おすすめ中国語映画【最爱】

 

“池袋中国語コラム”とは・・・

中国語学習者のための”池袋発”中国語学習に役立つコラムです。中国に関することだけでなく様々な話題を中国語を交えて紹介していきます。このカテゴリーでは、中国語学習者にお勧めの中国映画をご紹介します。映画を見ることで中国に対する歴史や文化などの理解が深まるとともに日常的に使える中国語表現をたくさん学ぶことができます。気になる映画はぜひチェックしてみてください。

 

中国についてよく分かる傑作映画10

社会問題・都市と地方・生活様式の違い

今回は主に、文化大革命以降の歴史、社会問題、現代中国の生活様式や食文化の違いに関する映画をご紹介いたします。急速に発展を遂げた現代の中国を知る上で、文化大革命以降の歴史は非常に重要です。

また社会問題では、現代において非常に身近で複雑なテーマを扱った映画をご紹介させていただきます。時には目を覆いたくなるような場面もございますが、ぜひ最後までご覧下さい。

【最爱:2011年】(Zuì ài)

2011年製作/100分/香港、中国
邦題:最愛

ローマ国際映画祭(第6回)個性的女優賞

監督:顾长卫(Gùzhǎngwèi)
主演:章子怡(Zhāngziyí)、郭富城(Guōfùchéng)、陶泽如(Táozérú)

 

中国で、一つの村ないし複数の村の数十世帯で数十人、ひいては百人以上の人々がエイズウイルス(HIV)に感染しました。
これらの村は「エイズ村」と呼ばれています。
映画の舞台となった河南省の山奥、娘娘廟は「エイズ村」でした。
この「エイズ村」の感染のルートは献血と輸血です。

中国の地方当局が一九九〇年代、貧しい農民に輸血用の有償献血を奨励した「売血」政策により、多くの村民がHIVに感染しました。
売血所では、経費節減のため、採血に使う注射針の使い回しが行われたほか、設備も衛生情況も基準に達していない不法のものでした。
さらに規定された手順どおりに作業していない成分献血がHIVの蔓延を助長しました。

これらのHIVの農村での大流行は貧困によるものです。
一部の村では、血を売ることによって生計を立てている者もいました。
現在、中国政府は医療支援などを行っていますが、未だ十分な支援を受けることができない村もあります。

この映画では目を覆いたくなるような現実が、そのまま描かれています。
映画の始まり方も容赦ありません。
この物語は、ある少年が毒リンゴを食べ亡くなってしまうことから始まります。
毒リンゴは少年の父を恨みに思う村人によるものでした。
少年の父は村で売血を斡旋し、不潔な注射針の使いまわしでHIVを蔓延させた男だったのです。

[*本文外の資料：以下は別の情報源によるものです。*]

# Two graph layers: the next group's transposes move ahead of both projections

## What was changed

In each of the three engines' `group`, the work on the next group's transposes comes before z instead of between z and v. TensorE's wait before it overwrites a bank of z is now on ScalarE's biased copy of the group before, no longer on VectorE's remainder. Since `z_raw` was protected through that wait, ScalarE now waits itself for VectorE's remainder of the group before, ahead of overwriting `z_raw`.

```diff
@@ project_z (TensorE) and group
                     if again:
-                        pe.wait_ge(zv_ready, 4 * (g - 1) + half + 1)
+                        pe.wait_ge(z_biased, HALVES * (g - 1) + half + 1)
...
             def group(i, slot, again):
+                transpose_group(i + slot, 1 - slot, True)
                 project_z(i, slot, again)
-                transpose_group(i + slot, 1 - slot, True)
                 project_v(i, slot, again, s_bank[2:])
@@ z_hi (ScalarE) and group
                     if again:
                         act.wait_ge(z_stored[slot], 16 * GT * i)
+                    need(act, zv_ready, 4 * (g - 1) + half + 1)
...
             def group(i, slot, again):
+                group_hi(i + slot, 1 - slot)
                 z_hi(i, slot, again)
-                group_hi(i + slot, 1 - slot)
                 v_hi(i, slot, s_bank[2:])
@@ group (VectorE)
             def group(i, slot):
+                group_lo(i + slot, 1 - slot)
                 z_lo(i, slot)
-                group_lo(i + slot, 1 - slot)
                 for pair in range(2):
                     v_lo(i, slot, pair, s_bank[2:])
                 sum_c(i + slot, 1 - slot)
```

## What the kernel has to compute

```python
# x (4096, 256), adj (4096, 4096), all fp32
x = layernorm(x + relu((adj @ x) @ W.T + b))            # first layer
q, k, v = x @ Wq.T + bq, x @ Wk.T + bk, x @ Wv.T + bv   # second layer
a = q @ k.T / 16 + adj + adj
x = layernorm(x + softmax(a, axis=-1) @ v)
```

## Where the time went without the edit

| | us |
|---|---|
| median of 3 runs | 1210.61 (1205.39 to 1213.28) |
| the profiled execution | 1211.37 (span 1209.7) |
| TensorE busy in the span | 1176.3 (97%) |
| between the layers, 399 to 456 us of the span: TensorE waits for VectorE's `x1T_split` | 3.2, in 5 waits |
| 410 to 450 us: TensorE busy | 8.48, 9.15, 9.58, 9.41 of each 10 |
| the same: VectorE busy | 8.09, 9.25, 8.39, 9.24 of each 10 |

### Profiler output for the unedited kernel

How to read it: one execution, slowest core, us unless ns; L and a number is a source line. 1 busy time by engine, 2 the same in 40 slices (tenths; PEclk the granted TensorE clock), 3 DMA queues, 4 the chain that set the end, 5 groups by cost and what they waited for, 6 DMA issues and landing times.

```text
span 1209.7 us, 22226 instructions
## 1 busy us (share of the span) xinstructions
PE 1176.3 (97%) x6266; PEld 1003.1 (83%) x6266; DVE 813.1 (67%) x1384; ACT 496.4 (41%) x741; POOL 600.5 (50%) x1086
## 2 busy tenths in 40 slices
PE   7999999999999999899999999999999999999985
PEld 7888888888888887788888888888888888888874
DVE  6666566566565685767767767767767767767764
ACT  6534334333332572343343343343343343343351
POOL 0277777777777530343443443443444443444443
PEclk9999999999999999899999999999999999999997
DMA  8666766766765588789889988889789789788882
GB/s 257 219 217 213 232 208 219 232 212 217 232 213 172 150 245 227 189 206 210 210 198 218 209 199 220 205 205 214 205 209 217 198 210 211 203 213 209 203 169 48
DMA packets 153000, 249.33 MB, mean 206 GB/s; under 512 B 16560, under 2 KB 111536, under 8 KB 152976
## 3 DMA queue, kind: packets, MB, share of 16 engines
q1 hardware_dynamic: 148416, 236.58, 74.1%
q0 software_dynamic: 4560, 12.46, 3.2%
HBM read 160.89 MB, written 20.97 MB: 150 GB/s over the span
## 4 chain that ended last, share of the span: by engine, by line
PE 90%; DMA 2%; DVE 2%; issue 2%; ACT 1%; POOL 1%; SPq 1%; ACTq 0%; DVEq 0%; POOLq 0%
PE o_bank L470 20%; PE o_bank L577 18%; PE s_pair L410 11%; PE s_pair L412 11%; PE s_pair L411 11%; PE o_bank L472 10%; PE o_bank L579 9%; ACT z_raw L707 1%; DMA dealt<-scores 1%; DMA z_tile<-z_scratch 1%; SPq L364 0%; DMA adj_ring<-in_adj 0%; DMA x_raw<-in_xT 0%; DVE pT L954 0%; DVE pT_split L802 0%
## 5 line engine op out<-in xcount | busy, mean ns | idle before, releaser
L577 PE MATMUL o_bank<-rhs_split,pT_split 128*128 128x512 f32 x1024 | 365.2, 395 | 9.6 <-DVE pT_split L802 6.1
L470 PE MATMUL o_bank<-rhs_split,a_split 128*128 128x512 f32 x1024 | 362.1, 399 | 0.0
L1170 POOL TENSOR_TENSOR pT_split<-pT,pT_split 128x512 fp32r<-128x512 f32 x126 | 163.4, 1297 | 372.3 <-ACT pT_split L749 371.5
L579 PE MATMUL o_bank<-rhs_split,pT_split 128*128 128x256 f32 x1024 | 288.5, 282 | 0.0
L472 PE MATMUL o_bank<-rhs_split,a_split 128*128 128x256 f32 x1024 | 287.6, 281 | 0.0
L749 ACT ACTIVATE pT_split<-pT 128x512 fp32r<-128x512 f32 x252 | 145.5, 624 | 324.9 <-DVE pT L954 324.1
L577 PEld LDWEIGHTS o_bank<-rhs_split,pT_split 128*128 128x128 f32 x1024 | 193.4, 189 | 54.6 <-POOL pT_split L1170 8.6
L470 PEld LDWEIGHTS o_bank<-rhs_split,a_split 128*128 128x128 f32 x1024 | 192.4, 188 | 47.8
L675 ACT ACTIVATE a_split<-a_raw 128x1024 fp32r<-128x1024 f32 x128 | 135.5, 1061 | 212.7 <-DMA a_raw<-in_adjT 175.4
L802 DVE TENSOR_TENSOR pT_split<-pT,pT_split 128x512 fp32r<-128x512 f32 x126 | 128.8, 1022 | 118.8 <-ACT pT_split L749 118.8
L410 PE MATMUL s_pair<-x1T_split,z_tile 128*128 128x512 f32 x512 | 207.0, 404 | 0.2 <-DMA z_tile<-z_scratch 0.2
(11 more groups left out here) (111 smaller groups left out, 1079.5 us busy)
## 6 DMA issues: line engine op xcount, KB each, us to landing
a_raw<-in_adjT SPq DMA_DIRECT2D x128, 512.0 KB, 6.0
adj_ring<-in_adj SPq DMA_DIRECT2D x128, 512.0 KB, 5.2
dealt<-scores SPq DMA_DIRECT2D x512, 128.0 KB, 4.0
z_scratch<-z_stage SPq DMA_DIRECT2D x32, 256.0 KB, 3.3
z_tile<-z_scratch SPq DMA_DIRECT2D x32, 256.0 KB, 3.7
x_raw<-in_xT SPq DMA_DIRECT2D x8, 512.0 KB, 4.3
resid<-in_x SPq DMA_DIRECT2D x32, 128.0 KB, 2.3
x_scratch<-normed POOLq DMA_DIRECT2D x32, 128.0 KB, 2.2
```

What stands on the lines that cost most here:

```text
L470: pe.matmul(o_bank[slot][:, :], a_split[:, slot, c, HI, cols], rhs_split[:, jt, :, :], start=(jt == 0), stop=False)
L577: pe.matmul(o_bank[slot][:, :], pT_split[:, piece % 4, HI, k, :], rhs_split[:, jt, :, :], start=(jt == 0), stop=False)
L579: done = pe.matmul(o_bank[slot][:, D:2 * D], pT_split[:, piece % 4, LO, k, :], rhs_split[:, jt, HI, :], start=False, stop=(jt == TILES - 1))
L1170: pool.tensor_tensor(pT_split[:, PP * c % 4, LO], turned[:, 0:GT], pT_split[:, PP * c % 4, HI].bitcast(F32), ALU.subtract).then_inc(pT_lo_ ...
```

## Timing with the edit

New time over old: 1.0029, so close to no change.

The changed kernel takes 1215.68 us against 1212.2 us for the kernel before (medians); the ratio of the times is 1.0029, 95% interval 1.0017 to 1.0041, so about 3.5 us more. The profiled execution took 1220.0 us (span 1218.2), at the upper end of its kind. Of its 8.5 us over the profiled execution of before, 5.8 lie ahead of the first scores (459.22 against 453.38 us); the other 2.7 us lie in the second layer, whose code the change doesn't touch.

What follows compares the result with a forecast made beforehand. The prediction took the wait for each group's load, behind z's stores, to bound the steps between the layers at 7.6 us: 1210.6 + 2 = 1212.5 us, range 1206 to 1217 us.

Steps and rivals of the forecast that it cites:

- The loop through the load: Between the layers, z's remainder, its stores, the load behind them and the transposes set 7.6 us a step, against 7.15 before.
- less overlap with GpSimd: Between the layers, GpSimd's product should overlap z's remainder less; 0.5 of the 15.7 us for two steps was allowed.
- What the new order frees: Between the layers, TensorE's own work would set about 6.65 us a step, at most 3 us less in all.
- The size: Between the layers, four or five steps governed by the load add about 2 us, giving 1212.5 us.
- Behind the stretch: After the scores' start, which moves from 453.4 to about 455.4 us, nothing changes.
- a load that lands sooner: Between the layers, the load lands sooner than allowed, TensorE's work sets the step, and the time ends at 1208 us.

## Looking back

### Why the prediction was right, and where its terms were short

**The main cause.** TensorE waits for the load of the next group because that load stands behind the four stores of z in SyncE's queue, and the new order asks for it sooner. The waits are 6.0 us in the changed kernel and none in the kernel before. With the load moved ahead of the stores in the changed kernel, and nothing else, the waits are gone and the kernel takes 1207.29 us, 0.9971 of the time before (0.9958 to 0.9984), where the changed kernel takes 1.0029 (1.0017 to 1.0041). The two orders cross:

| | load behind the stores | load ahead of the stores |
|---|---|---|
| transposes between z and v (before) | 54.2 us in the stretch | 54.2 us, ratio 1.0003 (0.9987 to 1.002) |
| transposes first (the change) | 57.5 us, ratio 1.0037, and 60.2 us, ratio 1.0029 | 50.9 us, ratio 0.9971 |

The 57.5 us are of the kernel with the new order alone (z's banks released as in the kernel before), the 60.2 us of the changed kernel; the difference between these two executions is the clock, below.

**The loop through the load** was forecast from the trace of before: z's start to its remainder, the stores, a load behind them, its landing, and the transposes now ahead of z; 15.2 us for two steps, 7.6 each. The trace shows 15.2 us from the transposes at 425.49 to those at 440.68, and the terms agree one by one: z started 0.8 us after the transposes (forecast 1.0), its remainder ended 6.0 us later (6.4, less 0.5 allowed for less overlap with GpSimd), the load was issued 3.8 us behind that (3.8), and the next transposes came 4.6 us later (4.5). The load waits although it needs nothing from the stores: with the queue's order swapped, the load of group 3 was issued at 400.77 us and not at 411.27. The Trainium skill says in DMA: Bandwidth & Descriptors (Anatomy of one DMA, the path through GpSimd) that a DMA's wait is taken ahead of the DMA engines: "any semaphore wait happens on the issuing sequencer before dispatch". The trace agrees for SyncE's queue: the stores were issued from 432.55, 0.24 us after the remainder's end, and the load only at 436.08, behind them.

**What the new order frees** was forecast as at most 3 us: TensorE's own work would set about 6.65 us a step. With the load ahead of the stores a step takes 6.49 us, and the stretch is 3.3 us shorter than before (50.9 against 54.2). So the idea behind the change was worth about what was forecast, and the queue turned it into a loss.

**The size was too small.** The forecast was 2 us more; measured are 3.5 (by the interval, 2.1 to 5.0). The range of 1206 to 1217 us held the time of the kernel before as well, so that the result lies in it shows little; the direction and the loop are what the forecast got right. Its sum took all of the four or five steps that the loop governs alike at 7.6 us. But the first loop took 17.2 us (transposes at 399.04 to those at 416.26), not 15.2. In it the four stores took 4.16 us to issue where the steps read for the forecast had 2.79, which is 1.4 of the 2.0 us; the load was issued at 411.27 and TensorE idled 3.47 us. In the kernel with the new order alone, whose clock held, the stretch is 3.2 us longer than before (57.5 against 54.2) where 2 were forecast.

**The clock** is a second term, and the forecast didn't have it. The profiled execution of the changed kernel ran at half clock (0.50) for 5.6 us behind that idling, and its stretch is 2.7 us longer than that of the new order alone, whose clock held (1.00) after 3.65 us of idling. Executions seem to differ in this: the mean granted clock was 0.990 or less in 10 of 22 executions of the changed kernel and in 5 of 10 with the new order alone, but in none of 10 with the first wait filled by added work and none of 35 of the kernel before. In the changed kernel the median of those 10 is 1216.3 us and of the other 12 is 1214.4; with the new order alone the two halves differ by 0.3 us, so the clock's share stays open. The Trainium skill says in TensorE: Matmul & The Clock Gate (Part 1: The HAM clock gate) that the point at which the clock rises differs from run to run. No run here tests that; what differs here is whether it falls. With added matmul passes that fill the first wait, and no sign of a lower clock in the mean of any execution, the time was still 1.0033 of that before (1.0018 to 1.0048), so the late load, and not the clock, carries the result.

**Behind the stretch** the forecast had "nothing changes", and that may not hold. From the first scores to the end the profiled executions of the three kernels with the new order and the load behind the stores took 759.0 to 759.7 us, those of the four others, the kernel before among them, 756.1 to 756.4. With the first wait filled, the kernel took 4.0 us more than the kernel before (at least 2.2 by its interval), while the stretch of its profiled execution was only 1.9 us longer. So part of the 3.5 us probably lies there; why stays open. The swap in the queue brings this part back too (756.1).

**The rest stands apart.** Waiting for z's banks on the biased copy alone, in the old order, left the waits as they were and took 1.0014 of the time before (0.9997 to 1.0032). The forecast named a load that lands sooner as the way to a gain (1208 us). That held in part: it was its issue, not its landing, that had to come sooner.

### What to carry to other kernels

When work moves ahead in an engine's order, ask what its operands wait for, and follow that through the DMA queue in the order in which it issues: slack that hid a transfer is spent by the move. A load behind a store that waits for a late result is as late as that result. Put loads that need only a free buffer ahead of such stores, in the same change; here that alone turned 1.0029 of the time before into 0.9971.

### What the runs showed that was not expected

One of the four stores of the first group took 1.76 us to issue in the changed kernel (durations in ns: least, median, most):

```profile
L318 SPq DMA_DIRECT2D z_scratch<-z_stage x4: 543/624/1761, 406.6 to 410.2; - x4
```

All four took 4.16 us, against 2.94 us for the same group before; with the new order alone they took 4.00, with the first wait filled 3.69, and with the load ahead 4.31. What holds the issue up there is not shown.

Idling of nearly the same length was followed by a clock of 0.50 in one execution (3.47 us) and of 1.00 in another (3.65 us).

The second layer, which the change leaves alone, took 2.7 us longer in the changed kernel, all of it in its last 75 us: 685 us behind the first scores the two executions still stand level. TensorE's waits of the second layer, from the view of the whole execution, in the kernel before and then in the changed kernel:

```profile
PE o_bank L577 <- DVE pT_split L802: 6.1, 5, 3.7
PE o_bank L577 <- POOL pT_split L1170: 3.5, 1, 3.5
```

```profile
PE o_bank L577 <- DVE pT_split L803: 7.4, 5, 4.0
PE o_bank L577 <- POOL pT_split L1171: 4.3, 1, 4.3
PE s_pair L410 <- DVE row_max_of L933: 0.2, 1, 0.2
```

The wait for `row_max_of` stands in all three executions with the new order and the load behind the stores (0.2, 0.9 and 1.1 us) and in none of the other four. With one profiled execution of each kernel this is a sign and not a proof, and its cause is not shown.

実は、この父の弟である赵得意(Zhào déyì)も売血によりHIVに感染していました。
この物語は、同じように売血によりHIVに感染してしまった商琴琴(Shāng qín qín)と得意を中心に描かれています。
二人の恋愛を中心に物語が展開しますが、その過程にはHIVへの差別や、村の貧困や無知が描かれています。
この映画は度重なる内容の手直しと上映延期の結果、愛情物語がメインになってしまったという前評判だったのですが、実際に見ていただければ分かるように、二人の恋愛物語というだけではありません。
二人が最後まで人間らしく懸命に生きる姿から、より一層この問題の深刻さ、そして憤りややるせなさを感じます。